During my work as a lead evaluator in different operating system evaluations and recently supporting the preparation of detailed design documents around Linux, I learned that access to source code and detailed design makes it easy to determine the areas to focus on during security assessments. Even when the new evaluation approach is enacted, I will surely use source code for the assessment to answer questions -- simply because it is there and it gives you the most precise answer.

For closed source products, the proposed evaluation methodology will lack the possibility for the evaluator to consult source code. Therefore, one can argue that the new evaluation methodology is (intentionally?) hurting vendors of closed source products because the evaluation result may not be as thorough as open source evaluations.
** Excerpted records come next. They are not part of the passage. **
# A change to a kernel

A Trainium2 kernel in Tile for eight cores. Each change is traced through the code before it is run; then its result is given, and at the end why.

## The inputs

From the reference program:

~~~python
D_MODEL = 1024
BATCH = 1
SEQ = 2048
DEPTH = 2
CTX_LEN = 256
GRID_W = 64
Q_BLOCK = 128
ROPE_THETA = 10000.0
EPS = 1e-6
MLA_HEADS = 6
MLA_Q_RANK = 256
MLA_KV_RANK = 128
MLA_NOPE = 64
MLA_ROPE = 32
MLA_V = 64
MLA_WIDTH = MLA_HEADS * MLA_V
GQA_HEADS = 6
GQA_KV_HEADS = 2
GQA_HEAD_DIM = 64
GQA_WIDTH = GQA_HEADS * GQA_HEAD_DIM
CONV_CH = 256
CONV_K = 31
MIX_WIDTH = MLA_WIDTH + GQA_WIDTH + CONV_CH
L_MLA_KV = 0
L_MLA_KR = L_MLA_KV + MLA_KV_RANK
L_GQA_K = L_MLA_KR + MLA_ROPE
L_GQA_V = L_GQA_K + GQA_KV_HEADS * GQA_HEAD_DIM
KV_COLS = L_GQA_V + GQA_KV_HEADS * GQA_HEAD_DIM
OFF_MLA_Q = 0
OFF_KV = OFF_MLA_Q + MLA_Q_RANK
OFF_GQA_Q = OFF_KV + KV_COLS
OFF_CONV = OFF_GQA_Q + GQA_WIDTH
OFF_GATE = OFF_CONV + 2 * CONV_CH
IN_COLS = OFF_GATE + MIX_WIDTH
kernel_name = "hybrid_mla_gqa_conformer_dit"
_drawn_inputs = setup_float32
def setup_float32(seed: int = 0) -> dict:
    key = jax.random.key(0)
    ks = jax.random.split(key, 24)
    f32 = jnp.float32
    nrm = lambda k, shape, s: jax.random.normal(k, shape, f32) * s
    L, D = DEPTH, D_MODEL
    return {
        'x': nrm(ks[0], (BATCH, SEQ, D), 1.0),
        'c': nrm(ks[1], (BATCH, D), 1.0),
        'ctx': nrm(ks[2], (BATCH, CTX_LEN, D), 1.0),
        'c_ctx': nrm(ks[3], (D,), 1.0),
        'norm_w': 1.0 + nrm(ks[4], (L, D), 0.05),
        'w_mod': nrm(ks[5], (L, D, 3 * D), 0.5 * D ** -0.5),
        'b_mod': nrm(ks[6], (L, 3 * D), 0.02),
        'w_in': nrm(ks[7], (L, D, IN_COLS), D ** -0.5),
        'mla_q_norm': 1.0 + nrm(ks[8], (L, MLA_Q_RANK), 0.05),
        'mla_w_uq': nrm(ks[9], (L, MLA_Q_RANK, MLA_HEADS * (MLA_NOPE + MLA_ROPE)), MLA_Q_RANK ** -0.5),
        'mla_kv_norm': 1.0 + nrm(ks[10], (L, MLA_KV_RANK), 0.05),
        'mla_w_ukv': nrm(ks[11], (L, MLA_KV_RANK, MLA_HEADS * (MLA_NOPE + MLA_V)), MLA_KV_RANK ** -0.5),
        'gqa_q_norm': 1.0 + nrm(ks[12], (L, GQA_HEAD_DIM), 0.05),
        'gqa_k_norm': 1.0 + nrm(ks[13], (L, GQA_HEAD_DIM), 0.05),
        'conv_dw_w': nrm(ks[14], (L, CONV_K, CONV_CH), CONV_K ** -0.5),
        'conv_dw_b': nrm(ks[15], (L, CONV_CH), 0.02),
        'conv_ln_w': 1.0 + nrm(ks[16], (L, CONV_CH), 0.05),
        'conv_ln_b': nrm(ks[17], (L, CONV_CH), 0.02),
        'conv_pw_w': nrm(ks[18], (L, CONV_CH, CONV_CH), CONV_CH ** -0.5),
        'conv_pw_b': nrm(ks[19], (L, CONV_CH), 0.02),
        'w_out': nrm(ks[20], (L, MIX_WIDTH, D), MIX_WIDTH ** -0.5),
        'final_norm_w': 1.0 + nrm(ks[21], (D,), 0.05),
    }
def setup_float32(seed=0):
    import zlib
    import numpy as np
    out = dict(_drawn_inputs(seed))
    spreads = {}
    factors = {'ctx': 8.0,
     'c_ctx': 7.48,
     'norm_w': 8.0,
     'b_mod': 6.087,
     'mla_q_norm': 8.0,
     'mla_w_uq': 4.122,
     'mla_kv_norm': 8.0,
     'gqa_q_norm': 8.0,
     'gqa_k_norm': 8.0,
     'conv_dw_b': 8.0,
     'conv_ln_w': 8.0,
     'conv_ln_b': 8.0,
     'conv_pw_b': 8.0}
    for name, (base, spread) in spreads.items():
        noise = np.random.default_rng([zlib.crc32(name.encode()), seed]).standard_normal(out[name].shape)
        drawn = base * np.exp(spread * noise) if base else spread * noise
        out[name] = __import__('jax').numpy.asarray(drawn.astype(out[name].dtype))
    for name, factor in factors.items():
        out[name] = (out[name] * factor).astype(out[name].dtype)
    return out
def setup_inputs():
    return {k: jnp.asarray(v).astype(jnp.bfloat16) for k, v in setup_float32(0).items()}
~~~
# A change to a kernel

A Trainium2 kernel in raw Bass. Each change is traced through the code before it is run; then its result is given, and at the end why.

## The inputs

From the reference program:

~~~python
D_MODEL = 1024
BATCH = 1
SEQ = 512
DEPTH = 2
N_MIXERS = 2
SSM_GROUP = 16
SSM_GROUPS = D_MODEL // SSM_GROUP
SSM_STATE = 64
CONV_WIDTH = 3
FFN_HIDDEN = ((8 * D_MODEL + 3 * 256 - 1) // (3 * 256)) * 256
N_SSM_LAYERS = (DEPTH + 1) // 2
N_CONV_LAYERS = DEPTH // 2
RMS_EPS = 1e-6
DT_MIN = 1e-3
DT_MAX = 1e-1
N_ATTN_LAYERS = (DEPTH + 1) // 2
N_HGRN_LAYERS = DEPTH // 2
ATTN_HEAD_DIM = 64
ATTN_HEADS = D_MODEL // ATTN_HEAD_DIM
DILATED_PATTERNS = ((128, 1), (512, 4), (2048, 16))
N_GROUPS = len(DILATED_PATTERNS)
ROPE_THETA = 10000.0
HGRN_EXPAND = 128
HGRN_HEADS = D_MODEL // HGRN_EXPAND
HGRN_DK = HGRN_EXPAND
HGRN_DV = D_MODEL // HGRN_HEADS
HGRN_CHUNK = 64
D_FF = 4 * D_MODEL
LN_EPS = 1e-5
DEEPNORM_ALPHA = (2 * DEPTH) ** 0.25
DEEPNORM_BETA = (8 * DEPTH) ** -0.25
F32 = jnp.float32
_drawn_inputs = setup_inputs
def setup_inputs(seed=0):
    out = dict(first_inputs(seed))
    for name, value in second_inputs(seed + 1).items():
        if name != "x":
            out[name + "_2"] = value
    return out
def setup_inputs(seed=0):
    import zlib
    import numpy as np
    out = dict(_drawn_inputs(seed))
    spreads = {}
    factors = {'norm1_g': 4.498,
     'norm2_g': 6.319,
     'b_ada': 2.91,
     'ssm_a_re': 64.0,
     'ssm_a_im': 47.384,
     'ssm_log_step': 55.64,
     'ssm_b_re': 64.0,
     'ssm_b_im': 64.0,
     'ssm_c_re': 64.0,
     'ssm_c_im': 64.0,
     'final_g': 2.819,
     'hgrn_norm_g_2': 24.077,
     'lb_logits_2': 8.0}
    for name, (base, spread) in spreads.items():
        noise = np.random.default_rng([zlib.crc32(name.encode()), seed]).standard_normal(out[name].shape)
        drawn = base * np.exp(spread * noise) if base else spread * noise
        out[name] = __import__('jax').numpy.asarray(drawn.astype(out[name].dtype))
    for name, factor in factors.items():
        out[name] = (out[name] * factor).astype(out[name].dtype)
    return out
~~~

Apart from using design and source code to aid security evaluations, we need to ask whether black-box testing is really helpful for security assessments at all. Black-box testing focuses on testing the proper functioning of certain mechanisms. This is also one goal of security assessments -- so black-box testing and security assessment have one commonality. However, there is another goal security assessments have to answer: Is it possible to bypass or tamper with security functions? Do you think that any documentation of external interfaces explains, or the testing thereof shows whether (let alone how) to bypass or tamper with functions? Maybe you can use fuzz testing to find a "smoking gun" hinting at such problems, but you will not be able to really find a conclusive result to the bypassing and tampering problem.

There is another aspect worth mentioning: It is very hard for developers (and even harder for evaluators) to identify all interfaces to, say, the kernel. The prime example is the IOCTLs in a Unix kernel. Without the ability to look into the code, how can an evaluator be sure that all interfaces have been identified and tested? Any black-box approach will seriously fall short of identifying and covering all security-sensitive interfaces.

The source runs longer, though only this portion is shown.